Я хочу прогнозировать розничные позиции (по неделям), используя экспоненциальное сглаживание. Я сейчас застрял в том, как рассчитывать, хранить и применять индексы сезонности.
Проблема в том, что все примеры, которые я нашел, имеют дело с некой простой сезонностью. В моем случае у меня есть следующие проблемы: 1. Сезоны не происходят на одной и той же неделе каждый год: они подвижны. Марди-гра, одолжил, пасха и некоторые другие. 2. Есть времена года, которые меняются в зависимости от года.
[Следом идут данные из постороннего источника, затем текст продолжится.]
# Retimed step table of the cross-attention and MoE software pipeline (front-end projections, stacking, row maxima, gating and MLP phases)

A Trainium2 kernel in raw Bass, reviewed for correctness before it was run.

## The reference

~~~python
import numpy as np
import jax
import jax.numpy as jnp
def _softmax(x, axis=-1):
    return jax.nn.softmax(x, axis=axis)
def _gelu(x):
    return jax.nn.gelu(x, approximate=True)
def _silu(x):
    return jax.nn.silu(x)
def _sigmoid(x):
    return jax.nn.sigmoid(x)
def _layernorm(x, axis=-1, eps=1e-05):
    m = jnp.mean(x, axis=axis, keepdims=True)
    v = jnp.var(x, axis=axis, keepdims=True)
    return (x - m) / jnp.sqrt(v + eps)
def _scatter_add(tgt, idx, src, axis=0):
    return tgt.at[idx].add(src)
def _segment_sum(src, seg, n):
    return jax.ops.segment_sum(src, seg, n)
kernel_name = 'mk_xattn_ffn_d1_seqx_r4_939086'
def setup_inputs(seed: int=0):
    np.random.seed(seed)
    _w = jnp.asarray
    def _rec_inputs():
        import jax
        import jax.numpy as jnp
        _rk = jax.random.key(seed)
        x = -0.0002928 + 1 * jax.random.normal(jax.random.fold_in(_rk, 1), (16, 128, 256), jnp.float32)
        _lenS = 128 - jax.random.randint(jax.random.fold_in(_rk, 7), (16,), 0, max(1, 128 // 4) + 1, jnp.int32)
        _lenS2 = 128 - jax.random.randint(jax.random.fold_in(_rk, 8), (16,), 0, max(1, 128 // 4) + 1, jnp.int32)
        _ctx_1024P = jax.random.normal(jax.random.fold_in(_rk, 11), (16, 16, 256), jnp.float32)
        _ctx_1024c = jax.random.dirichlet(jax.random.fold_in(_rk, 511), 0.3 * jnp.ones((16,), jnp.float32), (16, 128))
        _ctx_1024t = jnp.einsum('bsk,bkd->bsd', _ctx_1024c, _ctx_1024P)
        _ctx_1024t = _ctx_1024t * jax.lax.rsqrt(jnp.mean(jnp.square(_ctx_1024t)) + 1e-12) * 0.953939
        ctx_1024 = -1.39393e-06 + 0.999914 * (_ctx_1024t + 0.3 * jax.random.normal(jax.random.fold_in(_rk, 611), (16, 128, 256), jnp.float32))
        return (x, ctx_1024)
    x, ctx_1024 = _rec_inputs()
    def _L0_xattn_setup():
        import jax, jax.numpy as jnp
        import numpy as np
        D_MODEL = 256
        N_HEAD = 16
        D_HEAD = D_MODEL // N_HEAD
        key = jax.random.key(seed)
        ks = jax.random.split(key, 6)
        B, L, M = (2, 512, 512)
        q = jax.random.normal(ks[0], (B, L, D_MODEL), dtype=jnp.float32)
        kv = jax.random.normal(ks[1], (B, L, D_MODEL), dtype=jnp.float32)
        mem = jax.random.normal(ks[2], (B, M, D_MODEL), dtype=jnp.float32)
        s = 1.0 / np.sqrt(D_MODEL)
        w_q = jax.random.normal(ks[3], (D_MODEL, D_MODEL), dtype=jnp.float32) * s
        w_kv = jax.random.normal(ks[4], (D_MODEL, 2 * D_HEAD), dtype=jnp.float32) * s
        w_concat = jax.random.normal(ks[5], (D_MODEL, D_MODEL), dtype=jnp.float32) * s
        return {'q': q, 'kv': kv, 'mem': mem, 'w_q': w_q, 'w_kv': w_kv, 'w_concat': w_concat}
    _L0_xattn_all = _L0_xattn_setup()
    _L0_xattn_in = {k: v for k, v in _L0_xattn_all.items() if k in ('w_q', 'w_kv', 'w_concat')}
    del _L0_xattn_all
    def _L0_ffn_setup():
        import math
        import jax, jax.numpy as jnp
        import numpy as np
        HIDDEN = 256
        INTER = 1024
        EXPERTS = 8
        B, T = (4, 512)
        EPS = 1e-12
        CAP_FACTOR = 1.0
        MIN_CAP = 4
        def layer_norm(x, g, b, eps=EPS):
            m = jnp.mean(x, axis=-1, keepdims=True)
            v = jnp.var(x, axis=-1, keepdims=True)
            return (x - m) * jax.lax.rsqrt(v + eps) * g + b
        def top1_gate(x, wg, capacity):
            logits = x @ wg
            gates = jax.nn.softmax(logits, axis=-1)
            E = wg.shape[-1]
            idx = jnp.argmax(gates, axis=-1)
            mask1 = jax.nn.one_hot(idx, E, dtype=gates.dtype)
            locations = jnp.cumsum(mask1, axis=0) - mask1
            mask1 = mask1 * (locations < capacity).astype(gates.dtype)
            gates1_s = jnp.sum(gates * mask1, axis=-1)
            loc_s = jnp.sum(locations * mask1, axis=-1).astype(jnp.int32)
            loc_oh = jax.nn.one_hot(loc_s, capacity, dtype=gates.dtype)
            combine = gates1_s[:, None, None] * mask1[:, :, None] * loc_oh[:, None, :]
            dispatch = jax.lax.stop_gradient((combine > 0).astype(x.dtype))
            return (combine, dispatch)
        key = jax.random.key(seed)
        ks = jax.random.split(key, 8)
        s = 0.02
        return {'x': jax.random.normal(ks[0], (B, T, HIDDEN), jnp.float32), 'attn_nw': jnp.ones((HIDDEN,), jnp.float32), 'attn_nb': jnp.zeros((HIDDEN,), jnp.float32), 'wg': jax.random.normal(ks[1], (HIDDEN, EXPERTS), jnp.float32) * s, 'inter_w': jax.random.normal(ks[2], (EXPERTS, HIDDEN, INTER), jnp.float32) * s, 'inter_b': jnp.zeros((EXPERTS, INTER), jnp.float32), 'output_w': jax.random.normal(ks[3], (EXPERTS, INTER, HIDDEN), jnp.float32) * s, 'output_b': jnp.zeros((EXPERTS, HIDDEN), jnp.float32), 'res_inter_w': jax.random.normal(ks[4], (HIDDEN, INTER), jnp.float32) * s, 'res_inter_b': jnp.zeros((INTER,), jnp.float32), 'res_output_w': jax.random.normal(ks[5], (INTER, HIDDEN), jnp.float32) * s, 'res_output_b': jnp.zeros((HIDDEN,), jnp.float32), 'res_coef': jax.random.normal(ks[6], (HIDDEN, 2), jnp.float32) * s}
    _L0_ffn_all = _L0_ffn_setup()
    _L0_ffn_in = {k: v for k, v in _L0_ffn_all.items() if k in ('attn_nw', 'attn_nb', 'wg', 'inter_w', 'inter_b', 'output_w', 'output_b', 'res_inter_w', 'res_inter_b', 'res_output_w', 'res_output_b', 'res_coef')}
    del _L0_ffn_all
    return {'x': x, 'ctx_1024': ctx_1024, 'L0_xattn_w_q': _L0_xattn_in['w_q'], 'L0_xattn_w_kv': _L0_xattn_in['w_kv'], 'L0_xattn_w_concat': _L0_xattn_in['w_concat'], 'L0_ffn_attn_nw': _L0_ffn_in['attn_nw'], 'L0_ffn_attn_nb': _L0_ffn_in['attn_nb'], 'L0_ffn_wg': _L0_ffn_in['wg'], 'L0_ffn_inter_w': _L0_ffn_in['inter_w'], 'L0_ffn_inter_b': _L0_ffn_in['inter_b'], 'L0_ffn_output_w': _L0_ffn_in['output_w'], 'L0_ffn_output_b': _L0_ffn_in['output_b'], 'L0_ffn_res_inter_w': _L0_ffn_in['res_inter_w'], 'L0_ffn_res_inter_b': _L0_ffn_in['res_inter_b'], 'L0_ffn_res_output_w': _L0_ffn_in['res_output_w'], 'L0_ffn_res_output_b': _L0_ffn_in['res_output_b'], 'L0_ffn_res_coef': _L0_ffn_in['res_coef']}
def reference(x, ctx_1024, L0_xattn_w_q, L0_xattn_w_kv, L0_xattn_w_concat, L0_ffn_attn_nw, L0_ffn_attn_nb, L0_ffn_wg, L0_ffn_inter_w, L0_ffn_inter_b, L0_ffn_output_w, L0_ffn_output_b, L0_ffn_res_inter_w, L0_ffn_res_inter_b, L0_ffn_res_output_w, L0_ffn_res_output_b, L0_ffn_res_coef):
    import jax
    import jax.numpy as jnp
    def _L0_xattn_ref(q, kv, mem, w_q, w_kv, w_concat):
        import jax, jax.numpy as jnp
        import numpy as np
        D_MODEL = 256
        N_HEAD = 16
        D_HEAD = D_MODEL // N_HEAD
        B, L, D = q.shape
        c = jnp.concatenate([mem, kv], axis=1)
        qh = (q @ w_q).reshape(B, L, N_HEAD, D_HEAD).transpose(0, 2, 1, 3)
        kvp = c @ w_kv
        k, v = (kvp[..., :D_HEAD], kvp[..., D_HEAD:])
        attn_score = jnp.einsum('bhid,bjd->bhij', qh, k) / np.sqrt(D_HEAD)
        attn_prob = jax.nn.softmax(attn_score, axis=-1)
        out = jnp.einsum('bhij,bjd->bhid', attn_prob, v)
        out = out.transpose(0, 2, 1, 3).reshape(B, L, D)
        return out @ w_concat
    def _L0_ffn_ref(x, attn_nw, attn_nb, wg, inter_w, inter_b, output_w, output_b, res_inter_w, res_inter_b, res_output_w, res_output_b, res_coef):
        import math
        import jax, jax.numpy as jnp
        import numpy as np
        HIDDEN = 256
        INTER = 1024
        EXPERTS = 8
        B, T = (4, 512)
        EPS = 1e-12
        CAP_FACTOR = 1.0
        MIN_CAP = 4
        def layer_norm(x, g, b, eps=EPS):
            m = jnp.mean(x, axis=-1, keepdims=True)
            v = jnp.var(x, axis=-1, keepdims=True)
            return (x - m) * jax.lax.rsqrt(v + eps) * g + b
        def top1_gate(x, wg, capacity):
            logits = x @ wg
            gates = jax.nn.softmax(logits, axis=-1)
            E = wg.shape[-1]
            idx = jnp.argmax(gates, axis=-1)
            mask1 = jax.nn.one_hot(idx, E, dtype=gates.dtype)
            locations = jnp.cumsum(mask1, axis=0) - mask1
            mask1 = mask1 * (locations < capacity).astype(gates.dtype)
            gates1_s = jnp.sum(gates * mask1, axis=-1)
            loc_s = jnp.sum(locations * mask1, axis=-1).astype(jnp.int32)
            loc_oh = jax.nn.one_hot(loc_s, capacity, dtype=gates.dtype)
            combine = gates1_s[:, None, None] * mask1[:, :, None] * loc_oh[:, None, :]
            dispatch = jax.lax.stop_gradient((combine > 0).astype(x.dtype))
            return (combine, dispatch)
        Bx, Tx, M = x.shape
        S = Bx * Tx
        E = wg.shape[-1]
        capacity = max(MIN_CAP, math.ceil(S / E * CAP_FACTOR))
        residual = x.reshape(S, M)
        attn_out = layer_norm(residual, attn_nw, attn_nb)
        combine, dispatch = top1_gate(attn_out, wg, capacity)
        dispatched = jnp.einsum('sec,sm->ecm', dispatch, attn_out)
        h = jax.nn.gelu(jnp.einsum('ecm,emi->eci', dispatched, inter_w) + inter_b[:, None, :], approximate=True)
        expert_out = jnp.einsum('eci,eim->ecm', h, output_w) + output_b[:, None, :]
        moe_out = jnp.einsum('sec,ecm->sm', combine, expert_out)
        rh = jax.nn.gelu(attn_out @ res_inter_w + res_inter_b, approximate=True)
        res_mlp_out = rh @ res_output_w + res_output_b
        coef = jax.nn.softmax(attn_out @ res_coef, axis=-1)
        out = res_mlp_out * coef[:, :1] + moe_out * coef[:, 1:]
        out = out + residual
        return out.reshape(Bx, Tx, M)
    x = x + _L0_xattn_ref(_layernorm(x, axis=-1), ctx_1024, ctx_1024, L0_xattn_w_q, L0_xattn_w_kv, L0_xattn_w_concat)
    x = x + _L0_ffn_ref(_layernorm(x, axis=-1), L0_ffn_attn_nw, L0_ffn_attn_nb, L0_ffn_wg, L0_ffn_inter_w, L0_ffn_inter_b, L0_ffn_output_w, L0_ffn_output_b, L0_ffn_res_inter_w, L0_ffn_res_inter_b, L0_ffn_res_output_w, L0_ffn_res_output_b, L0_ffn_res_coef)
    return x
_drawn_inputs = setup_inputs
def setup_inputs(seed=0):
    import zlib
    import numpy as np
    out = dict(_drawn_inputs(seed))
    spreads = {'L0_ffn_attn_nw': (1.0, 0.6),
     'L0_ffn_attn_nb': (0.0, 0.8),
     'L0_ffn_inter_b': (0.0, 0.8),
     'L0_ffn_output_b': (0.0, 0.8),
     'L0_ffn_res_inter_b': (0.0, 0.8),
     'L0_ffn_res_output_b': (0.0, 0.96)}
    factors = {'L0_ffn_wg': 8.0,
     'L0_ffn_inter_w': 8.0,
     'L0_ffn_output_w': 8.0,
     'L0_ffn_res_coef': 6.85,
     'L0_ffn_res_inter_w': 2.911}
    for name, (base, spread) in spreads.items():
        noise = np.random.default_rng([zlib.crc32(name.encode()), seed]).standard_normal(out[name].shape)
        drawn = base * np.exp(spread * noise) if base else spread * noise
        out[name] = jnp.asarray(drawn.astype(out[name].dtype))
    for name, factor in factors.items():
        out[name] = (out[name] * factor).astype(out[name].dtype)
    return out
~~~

Например, существует сезон национальных праздников. В зависимости от того, близок ли праздник к выходным, клиенты покинут город или не покинут его. Так что это похоже на два сезона: один, когда клиенты покидают город, и другой, когда они не покидают город. 3. Иногда два (или 3) сезона происходят одновременно. Например, у нас был сезон "Марди-Гра", происходящий одновременно с сезоном Валентина.
4. Иногда времена года меняются по продолжительности. Например, «сезон Хэллоуина» начался ранее в этом году. Рождество также является еще одним примером, когда каждый год мы начинаем нести продукты.
Мне кажется, что мне нужно найти способ установить своего рода «сезонные профили», которые затем, в зависимости от конкретного сценария, каким-то образом добавляются для получения правильного сезонного индекса. Имеет ли это смысл?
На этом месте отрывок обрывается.